W operze pojawia się najbliższa Sikorze muzyka elektroniczna, współczesnego charakteru nadają dziełu także gitara elektryczna i saksofon. Jest również akordeon, którego noblistka nieraz słuchała na ulicach Paryża. Ta rzadko wystawiana w Polsce opera powstała zaledwie siedem lat temu (w stulecie przyznania Skłodowskiej-Curie drugiego Nobla) z okazji Roku Chemii, któremu patronowała badaczka, a premiera odbyła się w Paryżu w ramach programu kulturalnego polskiej prezydencji w Unii Europejskiej. Teraz, nareszcie, możemy zobaczyć dzieło we Wrocławiu.

 

Wykonawcy:

Wojciech Michniewski – dyrygent

Anna Mikołajczyk – Madame Curie (sopran)

Paweł Skałuba – Pierre Curie (tenor)

Tomasz Rak – Paul Langevin (baryton)

Leszek Skrla – Einstein (baryton)

Monika Fedyk-Klimaszewska – Missy Maloney (mezzosopran)
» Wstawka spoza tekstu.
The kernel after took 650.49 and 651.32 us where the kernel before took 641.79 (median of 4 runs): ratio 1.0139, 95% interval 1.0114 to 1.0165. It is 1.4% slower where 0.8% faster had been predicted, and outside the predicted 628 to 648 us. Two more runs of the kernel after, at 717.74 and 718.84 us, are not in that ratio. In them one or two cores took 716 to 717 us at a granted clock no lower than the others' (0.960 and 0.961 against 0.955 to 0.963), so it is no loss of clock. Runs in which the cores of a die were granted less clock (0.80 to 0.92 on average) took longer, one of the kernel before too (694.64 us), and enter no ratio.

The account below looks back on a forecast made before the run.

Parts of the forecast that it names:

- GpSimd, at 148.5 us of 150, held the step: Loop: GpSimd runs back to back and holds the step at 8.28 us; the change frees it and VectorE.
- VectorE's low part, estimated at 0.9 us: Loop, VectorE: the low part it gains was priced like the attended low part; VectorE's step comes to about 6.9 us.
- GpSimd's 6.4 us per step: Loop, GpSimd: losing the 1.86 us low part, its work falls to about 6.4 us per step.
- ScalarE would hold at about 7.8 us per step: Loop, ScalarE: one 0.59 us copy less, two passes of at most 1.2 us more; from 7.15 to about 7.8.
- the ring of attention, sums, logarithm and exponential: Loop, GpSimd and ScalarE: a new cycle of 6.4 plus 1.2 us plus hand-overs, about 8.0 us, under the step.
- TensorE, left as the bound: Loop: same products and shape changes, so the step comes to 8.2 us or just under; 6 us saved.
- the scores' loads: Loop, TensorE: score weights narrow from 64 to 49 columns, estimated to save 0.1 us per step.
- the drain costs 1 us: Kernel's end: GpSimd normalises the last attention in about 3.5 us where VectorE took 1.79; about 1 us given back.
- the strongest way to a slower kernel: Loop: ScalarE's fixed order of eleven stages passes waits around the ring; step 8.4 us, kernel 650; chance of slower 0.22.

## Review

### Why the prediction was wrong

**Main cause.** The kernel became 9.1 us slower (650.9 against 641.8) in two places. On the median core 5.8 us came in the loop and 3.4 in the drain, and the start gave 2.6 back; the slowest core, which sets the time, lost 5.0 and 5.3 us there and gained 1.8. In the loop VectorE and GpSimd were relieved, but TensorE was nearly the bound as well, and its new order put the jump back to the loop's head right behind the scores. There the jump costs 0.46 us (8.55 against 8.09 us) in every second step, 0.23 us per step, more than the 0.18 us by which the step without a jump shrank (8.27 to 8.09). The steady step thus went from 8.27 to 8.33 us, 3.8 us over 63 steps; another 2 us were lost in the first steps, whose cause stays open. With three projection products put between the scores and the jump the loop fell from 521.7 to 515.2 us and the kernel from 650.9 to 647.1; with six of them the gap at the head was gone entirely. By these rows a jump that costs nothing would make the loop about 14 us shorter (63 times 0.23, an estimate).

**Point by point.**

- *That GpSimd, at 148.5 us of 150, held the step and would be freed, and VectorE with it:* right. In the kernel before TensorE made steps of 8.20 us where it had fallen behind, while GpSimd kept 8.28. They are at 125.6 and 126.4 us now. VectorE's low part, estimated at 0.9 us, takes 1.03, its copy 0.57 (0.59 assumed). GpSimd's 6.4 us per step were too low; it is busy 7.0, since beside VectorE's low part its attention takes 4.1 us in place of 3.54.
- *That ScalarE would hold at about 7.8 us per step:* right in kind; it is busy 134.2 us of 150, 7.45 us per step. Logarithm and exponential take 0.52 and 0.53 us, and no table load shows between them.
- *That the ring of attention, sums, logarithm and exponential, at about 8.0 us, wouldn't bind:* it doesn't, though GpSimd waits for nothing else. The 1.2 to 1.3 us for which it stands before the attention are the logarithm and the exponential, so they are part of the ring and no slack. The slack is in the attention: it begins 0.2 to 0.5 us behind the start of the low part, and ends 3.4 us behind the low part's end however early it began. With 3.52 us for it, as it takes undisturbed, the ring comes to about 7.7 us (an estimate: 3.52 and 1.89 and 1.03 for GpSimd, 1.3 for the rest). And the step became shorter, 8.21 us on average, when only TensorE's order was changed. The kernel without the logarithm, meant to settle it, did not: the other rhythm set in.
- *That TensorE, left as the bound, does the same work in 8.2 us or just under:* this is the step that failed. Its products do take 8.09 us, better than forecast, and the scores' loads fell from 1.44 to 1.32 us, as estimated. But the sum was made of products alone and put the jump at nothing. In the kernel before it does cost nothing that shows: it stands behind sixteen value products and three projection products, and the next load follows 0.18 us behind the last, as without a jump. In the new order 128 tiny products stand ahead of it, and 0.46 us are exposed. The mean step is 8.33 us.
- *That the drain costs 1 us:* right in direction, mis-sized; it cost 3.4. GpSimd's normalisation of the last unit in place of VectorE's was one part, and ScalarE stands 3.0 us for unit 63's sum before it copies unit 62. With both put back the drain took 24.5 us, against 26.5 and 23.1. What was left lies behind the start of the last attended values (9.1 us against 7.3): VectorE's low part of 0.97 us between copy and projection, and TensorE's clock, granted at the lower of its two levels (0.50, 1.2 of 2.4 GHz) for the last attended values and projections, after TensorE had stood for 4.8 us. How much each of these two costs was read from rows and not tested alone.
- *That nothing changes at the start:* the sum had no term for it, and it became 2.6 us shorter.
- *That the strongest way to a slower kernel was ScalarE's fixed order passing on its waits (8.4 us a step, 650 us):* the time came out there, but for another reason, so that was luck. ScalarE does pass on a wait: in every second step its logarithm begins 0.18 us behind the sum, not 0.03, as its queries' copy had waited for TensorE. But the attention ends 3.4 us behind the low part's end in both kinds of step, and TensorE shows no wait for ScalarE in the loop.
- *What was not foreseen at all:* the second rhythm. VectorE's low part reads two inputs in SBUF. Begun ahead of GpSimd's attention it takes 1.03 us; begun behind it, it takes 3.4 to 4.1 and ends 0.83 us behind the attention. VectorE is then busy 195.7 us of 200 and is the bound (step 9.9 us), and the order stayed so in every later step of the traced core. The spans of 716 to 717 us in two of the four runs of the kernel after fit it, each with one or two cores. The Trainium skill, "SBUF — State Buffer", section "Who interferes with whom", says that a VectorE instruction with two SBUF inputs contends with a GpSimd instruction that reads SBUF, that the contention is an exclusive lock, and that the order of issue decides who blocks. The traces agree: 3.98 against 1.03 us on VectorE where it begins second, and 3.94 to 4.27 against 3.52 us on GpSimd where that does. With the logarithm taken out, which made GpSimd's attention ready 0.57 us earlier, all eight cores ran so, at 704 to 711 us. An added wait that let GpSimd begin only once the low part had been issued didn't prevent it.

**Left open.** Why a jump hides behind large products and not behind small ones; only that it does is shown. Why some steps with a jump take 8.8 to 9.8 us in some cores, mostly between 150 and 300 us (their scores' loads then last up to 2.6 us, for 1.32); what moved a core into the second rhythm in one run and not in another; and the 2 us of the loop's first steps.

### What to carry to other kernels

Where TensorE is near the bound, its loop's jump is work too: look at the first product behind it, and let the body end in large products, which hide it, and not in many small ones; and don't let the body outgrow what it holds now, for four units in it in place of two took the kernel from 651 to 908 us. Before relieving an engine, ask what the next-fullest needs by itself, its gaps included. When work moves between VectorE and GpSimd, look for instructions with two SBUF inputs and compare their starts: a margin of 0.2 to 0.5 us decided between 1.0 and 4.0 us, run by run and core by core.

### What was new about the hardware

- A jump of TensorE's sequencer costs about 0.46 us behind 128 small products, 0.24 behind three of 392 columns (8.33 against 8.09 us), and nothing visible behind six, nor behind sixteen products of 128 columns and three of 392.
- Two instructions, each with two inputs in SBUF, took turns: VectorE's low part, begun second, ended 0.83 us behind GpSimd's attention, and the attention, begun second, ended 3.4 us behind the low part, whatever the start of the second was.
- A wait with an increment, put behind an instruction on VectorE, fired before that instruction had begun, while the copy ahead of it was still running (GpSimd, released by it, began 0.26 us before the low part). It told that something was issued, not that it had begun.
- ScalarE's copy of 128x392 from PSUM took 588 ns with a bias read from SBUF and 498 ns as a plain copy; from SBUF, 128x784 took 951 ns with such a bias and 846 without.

Elżbieta Czajkowska-Kłos – taniec

Polski Chór Kameralny Polish Chamber Choir Schola Cantorum Gedanensis

Jan Łukaszewski – kierownictwo artystyczne

NFM Filharmonia Wrocławska

 

Marek Weiss – reżyser

 

Program:

Elżbieta Sikora Madame Curie

 

Projekt realizowany w ramach obchodów stulecia odzyskania niepodległości.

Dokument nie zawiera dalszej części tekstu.